중량물 취급용 착용로봇의 무릎관절 가반하중 향상 및 제어에 관한 연구

Abstract

In military and industrial applications, wearable robots must meet the required payload capacity over the entire range of human pilot motion to be able to deal with the heavy loads associated with safety and work-performance issues. The payload capacity of a wearable robot employing rotary actuators or linear actuators at the knee joints decreases drastically in the knee-flexion posture because the moment arm of gravity increases and the moment arm of the force generated by the linear actuators at the knees decreases after a certain point. Furthermore, since variation of the moment arm influences pressure sensing, oscillation can be produced in the knee-flexion posture. Such problems can occur in many joint mechanisms that employ a combination of a linear actuator and a sensor.

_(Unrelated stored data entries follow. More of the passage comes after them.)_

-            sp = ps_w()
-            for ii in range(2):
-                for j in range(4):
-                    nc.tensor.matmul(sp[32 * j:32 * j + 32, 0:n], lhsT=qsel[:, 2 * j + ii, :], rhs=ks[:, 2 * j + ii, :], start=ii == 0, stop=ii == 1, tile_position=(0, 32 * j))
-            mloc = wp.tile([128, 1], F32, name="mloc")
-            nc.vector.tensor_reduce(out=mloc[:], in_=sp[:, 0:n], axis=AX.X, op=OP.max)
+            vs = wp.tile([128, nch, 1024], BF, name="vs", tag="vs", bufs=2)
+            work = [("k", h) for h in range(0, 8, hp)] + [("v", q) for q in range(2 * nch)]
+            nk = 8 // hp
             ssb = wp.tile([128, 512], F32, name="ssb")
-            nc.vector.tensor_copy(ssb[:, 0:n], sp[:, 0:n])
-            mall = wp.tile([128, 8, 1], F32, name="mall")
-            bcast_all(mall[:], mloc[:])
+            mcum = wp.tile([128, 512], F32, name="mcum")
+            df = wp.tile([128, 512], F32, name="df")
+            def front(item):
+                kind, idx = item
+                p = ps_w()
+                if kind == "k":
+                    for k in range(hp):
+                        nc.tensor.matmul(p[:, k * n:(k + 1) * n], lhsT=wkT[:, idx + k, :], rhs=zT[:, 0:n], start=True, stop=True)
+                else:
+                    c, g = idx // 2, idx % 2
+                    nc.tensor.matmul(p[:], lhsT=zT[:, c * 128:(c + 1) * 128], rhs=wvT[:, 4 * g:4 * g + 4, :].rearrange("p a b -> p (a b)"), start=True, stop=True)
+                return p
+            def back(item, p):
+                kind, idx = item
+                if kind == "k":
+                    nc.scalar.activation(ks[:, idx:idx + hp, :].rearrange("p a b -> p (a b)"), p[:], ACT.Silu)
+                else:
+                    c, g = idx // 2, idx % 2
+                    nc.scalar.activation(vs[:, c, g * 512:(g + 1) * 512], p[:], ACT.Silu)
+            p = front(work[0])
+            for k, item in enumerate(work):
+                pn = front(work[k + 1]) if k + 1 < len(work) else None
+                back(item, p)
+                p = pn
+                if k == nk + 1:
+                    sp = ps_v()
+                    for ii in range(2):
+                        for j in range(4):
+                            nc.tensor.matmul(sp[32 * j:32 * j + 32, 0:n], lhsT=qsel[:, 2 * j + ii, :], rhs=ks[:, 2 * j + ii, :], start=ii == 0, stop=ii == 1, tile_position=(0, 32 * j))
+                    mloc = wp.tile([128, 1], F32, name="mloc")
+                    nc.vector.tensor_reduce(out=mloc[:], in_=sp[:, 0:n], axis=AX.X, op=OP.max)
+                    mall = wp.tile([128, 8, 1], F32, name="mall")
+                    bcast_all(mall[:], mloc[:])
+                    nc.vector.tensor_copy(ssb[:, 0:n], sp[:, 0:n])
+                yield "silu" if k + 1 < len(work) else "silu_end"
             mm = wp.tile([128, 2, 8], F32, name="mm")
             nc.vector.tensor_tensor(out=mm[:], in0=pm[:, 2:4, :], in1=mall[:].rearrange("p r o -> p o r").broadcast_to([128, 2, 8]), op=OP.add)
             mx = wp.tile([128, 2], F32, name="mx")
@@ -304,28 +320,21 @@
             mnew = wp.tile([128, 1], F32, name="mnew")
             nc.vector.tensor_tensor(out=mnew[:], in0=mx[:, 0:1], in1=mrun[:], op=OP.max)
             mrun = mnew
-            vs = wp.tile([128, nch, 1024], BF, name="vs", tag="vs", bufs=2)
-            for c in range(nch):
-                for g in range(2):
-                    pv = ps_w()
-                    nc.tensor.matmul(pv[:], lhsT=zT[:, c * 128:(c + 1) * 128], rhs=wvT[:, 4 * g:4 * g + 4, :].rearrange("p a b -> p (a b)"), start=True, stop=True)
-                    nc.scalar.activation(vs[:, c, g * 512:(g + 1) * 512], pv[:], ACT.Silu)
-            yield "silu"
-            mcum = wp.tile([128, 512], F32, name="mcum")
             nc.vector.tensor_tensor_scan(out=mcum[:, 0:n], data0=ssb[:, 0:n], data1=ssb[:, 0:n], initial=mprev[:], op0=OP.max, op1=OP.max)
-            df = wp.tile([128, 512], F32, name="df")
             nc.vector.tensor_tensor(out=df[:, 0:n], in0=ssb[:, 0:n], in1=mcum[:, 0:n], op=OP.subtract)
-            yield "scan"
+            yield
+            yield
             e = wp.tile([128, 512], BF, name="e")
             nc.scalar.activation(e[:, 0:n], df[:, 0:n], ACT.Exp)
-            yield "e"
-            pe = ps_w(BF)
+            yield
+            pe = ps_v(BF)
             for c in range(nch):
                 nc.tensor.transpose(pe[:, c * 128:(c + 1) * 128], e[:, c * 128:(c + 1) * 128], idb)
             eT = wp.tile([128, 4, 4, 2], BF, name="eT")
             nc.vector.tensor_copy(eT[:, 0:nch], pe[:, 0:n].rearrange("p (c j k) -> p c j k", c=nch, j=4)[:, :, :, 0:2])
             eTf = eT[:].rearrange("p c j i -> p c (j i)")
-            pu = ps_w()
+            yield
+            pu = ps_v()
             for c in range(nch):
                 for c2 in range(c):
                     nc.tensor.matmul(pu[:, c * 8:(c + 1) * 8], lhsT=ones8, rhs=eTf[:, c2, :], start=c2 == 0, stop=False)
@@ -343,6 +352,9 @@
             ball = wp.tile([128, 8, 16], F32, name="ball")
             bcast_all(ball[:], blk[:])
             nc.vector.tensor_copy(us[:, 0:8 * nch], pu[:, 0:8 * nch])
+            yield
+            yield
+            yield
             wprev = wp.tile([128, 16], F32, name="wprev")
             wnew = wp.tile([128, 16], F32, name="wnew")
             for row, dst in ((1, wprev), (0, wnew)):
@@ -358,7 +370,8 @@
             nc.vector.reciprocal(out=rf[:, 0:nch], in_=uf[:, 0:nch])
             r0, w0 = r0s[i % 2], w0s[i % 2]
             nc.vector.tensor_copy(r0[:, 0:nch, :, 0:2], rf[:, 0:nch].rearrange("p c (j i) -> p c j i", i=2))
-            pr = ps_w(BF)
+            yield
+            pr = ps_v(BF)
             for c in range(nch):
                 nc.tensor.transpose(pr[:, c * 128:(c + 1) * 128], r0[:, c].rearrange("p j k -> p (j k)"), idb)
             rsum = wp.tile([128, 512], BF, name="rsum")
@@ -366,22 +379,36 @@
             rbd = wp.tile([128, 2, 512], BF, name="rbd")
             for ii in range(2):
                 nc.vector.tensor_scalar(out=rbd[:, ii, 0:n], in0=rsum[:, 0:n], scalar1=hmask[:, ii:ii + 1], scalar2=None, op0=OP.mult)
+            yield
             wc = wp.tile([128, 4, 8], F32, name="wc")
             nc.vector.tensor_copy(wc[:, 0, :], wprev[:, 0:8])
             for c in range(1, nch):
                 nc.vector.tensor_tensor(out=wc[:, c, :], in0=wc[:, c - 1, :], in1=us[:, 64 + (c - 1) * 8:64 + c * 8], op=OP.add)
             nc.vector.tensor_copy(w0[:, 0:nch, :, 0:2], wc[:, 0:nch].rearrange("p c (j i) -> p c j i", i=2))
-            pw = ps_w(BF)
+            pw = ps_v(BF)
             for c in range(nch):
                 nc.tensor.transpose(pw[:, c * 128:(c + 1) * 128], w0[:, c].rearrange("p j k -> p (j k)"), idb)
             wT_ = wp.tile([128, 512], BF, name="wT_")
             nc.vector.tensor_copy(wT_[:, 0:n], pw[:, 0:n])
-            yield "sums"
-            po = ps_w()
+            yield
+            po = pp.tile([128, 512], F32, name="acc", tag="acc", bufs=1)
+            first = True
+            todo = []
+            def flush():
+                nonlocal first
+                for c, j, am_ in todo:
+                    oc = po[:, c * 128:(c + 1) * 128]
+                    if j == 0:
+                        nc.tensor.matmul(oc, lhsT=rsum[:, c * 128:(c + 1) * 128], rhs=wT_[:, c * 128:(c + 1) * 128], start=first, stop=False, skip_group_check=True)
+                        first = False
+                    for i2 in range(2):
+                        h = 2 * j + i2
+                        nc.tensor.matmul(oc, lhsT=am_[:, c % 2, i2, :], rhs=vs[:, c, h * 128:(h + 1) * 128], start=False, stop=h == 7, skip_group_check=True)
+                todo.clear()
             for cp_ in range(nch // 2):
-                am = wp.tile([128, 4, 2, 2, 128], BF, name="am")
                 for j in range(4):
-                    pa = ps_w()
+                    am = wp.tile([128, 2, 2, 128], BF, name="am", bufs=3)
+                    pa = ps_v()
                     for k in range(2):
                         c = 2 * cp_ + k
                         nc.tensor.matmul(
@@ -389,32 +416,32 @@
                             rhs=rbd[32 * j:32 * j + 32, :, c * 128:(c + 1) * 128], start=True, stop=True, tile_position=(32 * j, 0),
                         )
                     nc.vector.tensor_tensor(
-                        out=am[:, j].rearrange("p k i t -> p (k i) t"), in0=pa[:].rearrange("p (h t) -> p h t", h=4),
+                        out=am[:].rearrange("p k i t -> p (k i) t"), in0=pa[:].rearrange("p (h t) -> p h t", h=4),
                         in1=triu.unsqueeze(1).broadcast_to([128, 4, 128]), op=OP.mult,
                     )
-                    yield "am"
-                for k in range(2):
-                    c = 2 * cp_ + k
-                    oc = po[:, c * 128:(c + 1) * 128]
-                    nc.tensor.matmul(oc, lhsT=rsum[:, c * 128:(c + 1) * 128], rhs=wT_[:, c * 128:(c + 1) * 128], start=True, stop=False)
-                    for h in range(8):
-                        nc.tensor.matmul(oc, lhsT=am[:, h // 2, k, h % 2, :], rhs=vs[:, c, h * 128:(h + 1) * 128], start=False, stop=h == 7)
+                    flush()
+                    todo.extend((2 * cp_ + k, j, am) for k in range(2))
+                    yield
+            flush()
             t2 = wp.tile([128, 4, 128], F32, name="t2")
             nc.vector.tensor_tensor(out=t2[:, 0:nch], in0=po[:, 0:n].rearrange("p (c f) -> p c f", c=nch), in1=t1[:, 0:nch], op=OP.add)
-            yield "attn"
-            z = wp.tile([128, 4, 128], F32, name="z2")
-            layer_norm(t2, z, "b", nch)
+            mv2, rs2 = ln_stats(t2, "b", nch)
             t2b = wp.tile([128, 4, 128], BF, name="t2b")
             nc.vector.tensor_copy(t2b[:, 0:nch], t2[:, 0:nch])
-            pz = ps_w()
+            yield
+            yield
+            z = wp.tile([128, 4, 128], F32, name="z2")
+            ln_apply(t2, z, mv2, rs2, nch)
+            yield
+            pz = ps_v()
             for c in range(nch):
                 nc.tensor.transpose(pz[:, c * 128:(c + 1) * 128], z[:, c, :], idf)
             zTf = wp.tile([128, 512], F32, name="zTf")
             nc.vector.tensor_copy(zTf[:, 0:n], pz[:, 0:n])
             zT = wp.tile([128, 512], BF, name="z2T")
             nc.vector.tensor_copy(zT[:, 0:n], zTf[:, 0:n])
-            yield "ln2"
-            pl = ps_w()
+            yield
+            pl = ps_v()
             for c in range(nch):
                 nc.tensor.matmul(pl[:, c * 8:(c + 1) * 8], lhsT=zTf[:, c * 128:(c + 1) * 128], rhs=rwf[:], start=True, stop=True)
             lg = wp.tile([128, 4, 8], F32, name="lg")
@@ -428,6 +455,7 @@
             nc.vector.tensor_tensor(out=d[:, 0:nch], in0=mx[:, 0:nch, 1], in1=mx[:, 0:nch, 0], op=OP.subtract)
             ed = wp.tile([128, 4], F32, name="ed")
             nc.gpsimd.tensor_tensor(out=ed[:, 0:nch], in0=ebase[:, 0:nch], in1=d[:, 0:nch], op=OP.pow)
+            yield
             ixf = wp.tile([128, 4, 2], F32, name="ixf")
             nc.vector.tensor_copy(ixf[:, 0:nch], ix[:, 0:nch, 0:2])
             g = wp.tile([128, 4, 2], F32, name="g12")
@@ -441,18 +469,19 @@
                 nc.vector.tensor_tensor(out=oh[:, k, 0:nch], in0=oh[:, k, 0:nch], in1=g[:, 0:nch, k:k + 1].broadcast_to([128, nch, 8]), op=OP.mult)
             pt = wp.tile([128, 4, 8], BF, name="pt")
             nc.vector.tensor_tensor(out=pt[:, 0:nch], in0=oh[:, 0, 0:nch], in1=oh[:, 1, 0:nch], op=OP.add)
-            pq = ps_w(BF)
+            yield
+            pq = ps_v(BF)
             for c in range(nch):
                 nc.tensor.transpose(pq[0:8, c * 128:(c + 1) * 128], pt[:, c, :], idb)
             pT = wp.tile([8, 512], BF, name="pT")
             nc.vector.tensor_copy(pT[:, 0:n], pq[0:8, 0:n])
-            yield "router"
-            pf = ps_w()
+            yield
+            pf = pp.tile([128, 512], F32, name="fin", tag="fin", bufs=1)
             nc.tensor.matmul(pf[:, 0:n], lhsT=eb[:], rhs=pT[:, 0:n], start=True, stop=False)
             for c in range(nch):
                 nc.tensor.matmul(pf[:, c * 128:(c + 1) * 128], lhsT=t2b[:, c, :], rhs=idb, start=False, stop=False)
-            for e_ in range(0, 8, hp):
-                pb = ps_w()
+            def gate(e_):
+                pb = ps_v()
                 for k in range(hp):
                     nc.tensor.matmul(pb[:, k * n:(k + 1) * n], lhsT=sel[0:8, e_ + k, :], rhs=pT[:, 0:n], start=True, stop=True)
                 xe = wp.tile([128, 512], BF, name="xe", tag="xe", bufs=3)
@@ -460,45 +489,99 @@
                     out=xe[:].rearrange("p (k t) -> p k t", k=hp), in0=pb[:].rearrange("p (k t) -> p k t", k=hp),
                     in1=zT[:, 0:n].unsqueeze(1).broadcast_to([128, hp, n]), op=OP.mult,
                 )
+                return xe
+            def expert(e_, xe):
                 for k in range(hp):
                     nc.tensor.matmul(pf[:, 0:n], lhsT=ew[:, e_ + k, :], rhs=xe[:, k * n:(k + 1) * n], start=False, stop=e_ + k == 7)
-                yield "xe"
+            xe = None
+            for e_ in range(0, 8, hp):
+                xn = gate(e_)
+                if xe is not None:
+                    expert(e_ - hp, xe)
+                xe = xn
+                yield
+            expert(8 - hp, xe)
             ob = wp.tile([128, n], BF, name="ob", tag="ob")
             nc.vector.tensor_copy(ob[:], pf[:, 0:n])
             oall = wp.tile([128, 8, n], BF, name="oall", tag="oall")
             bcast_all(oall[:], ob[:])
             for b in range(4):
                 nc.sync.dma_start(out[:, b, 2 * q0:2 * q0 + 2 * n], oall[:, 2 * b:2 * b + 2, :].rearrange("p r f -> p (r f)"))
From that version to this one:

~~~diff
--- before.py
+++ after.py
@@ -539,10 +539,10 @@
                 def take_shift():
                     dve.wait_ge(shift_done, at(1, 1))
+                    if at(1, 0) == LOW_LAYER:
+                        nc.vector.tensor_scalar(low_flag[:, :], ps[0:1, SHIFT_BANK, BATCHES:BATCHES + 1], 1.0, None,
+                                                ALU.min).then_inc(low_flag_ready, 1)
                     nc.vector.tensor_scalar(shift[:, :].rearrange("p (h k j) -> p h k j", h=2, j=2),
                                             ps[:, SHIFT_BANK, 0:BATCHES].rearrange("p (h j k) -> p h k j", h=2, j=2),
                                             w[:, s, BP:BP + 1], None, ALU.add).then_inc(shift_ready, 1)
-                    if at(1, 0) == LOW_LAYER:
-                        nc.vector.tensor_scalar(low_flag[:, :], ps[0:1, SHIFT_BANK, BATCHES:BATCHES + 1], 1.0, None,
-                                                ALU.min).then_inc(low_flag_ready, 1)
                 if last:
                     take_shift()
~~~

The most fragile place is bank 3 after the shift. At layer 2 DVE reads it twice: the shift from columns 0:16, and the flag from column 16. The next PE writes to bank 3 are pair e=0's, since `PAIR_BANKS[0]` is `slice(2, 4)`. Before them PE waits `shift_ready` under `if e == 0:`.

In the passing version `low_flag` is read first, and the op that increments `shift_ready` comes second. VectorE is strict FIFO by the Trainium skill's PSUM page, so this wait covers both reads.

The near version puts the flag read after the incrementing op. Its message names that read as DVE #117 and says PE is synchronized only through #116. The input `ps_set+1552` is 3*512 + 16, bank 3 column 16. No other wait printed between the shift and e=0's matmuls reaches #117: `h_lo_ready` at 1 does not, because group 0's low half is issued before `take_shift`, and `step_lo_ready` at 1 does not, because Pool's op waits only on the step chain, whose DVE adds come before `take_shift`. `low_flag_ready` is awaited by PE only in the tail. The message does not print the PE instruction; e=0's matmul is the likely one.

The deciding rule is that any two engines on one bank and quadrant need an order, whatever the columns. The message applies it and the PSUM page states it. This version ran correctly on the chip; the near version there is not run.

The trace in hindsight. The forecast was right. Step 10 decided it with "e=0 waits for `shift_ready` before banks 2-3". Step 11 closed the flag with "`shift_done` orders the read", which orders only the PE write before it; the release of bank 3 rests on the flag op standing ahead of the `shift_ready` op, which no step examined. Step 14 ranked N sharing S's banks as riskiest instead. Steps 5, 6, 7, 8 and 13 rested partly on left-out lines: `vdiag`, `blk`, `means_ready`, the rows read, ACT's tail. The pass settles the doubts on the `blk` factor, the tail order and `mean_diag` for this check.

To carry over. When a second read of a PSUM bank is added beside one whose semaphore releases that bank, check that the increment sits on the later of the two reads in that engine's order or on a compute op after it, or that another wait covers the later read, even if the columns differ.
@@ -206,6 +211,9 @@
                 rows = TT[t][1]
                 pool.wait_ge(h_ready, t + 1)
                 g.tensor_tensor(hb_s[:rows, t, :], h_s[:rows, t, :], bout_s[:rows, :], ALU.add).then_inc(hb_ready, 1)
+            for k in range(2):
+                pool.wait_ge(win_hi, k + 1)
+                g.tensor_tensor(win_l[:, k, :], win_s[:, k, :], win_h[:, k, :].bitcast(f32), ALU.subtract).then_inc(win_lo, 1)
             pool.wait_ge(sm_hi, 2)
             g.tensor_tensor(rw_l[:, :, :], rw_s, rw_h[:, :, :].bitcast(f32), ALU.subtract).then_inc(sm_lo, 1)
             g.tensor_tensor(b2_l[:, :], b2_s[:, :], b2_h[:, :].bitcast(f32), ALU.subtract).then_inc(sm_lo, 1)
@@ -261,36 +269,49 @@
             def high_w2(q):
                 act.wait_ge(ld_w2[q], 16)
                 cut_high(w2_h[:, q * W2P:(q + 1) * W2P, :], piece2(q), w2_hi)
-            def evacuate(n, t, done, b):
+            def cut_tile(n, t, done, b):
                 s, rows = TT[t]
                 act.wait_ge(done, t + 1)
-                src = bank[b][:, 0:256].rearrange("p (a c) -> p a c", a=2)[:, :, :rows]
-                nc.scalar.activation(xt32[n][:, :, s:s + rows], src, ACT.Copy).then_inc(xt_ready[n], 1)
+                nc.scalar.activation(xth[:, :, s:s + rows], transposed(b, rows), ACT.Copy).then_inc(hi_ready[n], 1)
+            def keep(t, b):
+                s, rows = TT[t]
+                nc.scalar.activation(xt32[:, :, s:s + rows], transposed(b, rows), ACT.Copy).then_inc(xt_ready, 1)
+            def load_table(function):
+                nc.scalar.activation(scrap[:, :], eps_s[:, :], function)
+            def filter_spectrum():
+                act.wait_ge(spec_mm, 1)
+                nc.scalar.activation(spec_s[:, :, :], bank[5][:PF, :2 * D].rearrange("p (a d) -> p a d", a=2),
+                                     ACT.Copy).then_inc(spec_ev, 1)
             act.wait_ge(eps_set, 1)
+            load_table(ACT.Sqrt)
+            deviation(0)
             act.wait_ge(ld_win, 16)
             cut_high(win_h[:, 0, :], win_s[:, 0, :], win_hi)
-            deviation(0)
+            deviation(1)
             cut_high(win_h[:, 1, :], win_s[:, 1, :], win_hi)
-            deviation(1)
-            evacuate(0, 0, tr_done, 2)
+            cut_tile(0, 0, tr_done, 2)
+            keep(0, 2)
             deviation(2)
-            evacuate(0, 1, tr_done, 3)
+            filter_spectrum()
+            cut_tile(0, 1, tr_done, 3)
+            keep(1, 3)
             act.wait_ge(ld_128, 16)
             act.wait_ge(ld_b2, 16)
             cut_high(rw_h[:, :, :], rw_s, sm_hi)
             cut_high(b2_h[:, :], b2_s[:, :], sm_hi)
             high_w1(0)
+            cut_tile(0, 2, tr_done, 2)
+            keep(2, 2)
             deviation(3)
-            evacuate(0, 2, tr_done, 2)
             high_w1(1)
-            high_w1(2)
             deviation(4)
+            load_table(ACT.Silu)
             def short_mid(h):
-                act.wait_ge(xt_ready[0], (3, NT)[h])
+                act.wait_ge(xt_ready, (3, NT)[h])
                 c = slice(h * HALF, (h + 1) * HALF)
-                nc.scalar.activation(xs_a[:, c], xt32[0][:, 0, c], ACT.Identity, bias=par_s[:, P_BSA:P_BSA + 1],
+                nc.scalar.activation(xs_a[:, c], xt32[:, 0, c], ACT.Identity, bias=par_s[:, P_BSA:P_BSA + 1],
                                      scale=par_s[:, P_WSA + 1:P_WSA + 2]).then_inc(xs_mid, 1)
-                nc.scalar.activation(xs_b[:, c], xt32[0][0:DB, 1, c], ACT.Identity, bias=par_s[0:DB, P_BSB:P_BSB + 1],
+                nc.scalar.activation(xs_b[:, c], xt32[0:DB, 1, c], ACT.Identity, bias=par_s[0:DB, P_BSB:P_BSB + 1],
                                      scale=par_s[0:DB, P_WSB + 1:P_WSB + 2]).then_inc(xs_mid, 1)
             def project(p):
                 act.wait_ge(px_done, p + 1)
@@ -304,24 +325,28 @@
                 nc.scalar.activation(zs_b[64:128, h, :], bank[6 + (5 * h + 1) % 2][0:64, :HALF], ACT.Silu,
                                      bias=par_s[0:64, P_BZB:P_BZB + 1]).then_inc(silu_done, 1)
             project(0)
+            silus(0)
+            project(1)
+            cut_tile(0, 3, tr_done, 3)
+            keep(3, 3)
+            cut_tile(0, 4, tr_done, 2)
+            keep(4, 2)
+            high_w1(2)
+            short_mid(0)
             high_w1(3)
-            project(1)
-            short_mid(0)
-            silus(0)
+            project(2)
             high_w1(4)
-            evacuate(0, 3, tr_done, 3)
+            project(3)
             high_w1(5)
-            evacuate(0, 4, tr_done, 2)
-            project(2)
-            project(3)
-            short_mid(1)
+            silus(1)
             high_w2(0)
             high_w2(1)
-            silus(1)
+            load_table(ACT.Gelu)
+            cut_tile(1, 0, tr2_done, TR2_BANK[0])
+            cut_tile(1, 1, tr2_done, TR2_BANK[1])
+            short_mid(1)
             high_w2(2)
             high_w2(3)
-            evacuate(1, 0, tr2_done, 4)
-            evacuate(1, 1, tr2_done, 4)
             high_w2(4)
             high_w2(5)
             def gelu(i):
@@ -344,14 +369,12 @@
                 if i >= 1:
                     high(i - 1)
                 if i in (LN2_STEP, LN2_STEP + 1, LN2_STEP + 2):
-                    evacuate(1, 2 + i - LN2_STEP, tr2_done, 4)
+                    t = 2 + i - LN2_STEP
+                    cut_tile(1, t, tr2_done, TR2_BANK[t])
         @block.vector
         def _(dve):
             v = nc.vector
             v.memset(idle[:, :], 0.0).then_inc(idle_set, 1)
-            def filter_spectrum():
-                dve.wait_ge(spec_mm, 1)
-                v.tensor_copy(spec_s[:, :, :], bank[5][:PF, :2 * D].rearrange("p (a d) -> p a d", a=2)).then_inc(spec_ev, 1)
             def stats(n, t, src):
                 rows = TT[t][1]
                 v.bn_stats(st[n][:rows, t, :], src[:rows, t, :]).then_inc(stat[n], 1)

To resolve this issue, in this study, the author proposes two types of sub-link mechanisms and an elastic mechanism combined with another sub-link mechanism to increase the moment arm of the elastic force in the knee-flexion posture. After only a few modifications to the existing knee-joint configuration, the moment arm of the actuation force in the knee-flexion posture increases. Consequently, the payload capacity increases, enabling robot pilots to squat and stand up with heavy loads. In addition, the author proposes three kinematical and control algorithm methods for reducing oscillation. The kinematical methods involve adjusting the sensor positions from the linear actuator to each joint and fixing the moment arm of the actuator force regardless of the knee joint angle. The control-algorithm-based method involves applying a variable mechanical admittance control gain. Because the proposed mechanisms and methods reduce the effect of the variable moment arm on the wearable robots employing a combination of a linear actuator and a sensor, oscillation is reduced considerably. The proposed mechanisms and methods are simulated and tested using a wearable robot and their effectiveness is verified.